Дорога загибала направо, перебегала замёрзшее озеро и поднималась на невысокий холмик к маленькой занесённой снегом деревеньке. Тут-то и живёт Епифорка. У самой околицы он обогнал Абдулку, татарина из деревни Сюлявки, и рассказал ему всю историю о том, как его лошадь ушла от винной лавочки.

— Карош лошадкэ! — заметил Абдулка, и в его косопоставленных глазках блеснула зависть.

А Епифорка ласково послал лошадь рысью.

— Ну, ты, ералашный!

Ералашный, впрочем, от рыси упорно отказался.

Через несколько минут Епифорка был уже дома.

Когда он подъехал к своему дворику, из избы навстречу к нему выбежали жена и дочь. Фёкла, желтолицая и низкорослая баба, увидев лошадь, даже руками всплеснула, а Настька просто-напросто захихикала. Епифорка степенно слез с лошади, оглядываясь, не видит ли его торжество кто-либо из соседей. Лошадь осмотрели со всех концов.

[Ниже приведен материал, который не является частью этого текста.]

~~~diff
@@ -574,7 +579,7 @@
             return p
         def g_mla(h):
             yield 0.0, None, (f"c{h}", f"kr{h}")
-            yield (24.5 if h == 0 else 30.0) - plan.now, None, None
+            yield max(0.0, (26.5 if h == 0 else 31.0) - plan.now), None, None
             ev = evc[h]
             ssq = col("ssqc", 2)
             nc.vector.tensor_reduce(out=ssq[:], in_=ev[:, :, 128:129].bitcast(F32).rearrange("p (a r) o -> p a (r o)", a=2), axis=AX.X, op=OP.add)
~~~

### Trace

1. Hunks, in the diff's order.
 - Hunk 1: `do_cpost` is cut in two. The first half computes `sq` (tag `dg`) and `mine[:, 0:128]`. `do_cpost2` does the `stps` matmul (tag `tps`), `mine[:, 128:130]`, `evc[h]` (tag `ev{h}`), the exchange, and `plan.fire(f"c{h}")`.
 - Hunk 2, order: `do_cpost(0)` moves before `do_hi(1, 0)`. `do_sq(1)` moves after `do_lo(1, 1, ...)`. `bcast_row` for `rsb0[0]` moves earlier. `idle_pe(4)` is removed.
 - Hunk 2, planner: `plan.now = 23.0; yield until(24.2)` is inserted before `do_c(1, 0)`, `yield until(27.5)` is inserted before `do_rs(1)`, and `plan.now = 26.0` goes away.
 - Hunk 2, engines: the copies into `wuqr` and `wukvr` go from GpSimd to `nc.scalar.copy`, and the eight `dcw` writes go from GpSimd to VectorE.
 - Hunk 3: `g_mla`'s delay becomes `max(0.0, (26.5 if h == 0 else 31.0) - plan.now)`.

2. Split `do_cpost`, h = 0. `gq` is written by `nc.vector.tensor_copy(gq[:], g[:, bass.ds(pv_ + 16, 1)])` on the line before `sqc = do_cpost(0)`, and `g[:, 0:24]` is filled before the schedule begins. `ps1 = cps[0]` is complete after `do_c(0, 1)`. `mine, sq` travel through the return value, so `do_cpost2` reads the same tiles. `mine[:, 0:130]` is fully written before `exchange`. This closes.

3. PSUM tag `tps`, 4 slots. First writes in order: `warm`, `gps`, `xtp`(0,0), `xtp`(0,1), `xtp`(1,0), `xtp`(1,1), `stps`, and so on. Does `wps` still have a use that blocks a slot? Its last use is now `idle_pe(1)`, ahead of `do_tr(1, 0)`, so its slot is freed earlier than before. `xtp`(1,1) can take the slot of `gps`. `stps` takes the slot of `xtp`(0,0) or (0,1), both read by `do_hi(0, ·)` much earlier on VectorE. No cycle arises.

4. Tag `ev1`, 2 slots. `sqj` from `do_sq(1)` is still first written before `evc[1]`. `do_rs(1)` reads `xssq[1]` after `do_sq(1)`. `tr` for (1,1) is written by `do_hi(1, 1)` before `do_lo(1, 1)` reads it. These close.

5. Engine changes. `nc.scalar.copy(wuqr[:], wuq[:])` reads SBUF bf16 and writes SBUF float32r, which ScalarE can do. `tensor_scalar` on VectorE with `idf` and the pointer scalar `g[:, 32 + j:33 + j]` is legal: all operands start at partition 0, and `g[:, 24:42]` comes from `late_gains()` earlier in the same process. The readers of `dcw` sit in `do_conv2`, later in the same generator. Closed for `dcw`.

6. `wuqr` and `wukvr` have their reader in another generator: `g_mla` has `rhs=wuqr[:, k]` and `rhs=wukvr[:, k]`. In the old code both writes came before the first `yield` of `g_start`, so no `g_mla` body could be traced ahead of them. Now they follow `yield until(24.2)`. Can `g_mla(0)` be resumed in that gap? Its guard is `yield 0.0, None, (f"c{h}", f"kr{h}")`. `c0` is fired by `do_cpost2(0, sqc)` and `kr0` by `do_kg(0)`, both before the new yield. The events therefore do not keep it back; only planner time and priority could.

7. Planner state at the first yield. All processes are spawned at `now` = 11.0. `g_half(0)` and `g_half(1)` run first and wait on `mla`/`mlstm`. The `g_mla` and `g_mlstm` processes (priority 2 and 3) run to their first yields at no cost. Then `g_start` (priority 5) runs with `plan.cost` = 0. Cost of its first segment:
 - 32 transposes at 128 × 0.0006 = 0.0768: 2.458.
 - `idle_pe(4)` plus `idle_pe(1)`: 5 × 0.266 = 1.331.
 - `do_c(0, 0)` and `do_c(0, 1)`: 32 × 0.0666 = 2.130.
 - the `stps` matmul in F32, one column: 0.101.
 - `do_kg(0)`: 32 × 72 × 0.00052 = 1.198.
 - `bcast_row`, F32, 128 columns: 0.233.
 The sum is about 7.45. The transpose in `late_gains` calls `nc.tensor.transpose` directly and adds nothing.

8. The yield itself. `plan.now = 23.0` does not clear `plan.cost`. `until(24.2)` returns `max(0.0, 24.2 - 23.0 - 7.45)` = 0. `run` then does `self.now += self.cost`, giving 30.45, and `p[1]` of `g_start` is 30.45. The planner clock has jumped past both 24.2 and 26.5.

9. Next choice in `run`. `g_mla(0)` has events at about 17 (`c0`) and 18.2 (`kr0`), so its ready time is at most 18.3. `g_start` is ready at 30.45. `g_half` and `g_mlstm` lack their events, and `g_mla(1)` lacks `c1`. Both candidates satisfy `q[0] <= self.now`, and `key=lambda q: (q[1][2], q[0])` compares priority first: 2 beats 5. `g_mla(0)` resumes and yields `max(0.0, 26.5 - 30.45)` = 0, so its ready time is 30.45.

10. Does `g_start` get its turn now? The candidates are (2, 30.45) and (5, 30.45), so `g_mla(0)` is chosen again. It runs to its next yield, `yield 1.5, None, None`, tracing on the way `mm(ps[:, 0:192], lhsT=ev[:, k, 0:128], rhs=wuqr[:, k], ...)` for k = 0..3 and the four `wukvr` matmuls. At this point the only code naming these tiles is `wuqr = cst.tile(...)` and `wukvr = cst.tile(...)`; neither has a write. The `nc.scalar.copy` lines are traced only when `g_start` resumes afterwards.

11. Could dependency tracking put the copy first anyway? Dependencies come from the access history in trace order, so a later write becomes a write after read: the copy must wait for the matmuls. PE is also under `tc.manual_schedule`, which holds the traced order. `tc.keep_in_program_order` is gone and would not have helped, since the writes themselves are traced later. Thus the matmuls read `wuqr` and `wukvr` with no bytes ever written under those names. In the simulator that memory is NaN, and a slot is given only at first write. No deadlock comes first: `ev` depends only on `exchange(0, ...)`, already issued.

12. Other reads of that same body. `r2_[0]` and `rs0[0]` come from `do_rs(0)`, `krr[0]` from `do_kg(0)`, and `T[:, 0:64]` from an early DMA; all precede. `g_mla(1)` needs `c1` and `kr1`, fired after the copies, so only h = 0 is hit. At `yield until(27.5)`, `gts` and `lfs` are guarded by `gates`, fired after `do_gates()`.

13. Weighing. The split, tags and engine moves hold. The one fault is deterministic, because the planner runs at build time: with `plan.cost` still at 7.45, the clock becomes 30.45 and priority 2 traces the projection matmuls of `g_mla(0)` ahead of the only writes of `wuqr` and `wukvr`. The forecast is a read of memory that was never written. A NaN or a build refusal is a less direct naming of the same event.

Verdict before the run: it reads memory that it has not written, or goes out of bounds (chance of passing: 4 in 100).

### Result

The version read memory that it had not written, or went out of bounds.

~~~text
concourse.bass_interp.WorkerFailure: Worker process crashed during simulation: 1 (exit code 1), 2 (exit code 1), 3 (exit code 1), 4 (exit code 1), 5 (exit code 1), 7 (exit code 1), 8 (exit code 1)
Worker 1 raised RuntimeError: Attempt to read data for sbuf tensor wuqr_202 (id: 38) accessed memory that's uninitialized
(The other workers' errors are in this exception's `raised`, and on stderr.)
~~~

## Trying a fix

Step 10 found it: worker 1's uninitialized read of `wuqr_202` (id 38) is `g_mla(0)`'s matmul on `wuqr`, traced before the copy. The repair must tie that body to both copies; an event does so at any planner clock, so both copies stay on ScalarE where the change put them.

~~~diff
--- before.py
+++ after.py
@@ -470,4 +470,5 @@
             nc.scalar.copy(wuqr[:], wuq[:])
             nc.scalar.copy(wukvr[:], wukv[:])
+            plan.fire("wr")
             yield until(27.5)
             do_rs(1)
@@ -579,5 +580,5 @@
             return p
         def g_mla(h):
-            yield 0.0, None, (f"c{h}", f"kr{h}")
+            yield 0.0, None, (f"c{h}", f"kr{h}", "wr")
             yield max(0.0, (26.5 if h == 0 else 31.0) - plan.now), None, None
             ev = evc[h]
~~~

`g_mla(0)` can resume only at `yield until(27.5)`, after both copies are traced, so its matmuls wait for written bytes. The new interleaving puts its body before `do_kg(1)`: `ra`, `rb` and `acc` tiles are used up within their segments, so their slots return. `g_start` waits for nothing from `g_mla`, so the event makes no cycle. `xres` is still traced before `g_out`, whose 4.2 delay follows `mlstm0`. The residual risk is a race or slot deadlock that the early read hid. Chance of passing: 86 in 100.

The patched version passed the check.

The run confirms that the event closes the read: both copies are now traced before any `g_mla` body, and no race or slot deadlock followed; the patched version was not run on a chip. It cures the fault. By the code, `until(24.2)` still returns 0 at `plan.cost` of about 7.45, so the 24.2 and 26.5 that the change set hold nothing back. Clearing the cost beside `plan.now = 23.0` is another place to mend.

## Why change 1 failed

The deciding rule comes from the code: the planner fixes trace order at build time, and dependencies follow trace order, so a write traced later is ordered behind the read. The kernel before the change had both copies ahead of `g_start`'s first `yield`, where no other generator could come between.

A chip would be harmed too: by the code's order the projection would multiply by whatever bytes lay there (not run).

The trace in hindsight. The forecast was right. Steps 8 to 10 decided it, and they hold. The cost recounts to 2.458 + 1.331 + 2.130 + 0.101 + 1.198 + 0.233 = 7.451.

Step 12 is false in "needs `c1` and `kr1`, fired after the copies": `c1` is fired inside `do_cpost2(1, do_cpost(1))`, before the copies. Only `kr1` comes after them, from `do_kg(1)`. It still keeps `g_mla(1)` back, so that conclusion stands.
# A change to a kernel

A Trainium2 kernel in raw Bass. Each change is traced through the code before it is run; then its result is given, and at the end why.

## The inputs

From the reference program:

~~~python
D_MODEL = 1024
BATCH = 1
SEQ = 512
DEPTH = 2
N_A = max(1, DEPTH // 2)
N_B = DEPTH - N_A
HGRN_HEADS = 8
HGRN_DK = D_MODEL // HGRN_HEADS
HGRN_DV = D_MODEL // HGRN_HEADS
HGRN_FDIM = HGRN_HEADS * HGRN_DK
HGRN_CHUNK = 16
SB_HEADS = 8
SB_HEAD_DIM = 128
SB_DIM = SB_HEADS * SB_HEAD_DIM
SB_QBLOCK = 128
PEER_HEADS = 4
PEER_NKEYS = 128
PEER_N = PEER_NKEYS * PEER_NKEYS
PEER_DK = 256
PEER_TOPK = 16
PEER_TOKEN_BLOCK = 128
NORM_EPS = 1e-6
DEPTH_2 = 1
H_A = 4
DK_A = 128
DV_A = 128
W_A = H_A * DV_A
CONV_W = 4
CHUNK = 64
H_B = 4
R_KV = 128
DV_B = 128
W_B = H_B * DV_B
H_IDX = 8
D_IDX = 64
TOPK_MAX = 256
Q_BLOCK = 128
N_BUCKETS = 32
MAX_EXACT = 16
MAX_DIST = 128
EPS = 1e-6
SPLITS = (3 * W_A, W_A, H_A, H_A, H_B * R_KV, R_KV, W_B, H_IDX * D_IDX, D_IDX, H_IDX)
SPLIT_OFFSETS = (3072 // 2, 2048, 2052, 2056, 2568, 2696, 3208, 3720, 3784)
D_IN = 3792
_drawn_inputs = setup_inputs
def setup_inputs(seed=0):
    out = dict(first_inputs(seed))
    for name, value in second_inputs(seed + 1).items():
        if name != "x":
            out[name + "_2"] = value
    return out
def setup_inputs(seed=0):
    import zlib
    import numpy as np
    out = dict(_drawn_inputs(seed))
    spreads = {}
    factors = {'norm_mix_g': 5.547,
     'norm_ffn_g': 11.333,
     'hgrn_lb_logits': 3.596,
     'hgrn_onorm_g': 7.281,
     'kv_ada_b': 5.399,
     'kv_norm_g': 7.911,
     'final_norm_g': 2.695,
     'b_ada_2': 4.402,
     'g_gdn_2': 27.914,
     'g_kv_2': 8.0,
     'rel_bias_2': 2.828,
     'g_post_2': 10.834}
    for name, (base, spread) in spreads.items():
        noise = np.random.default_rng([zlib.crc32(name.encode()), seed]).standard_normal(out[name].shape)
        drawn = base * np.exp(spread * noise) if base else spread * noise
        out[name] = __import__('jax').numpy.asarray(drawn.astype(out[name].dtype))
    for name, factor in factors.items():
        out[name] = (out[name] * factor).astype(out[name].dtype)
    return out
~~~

Фёкла высказала предположение, не стара ли она? Но Епифорка даже рассердился.

Стара? С чего это она выдумала! Лошадь на целый год моложе Настьки, а Настька только через год будет невестой.

— Стара? Епифорка презрительно смерил Фёклу с головы до ног.

Стара, а он летел на ней, как вихрь, даже все кишочки отбило. Стара, а он обогнал на ней томилинского псаломщика, когда тот, обронив кнут, остановился около Надеждина хутора.

Стара, а ей позавидовал сюлявский Абдулка и сказал: «Карош лошадкэ!» А сюлявский Абдулка — первостатейный конокрад, и кому же, как не конокраду, знать лучше достоинства лошади? Епифорка говорил долго и горячо. Лошадь, слушая похвалы хозяина, застенчиво хлопала глазами. Фёкла, в конце концов, успокоилась, и лошадь водворили в хлеву, задав ей на ночь просяной соломы.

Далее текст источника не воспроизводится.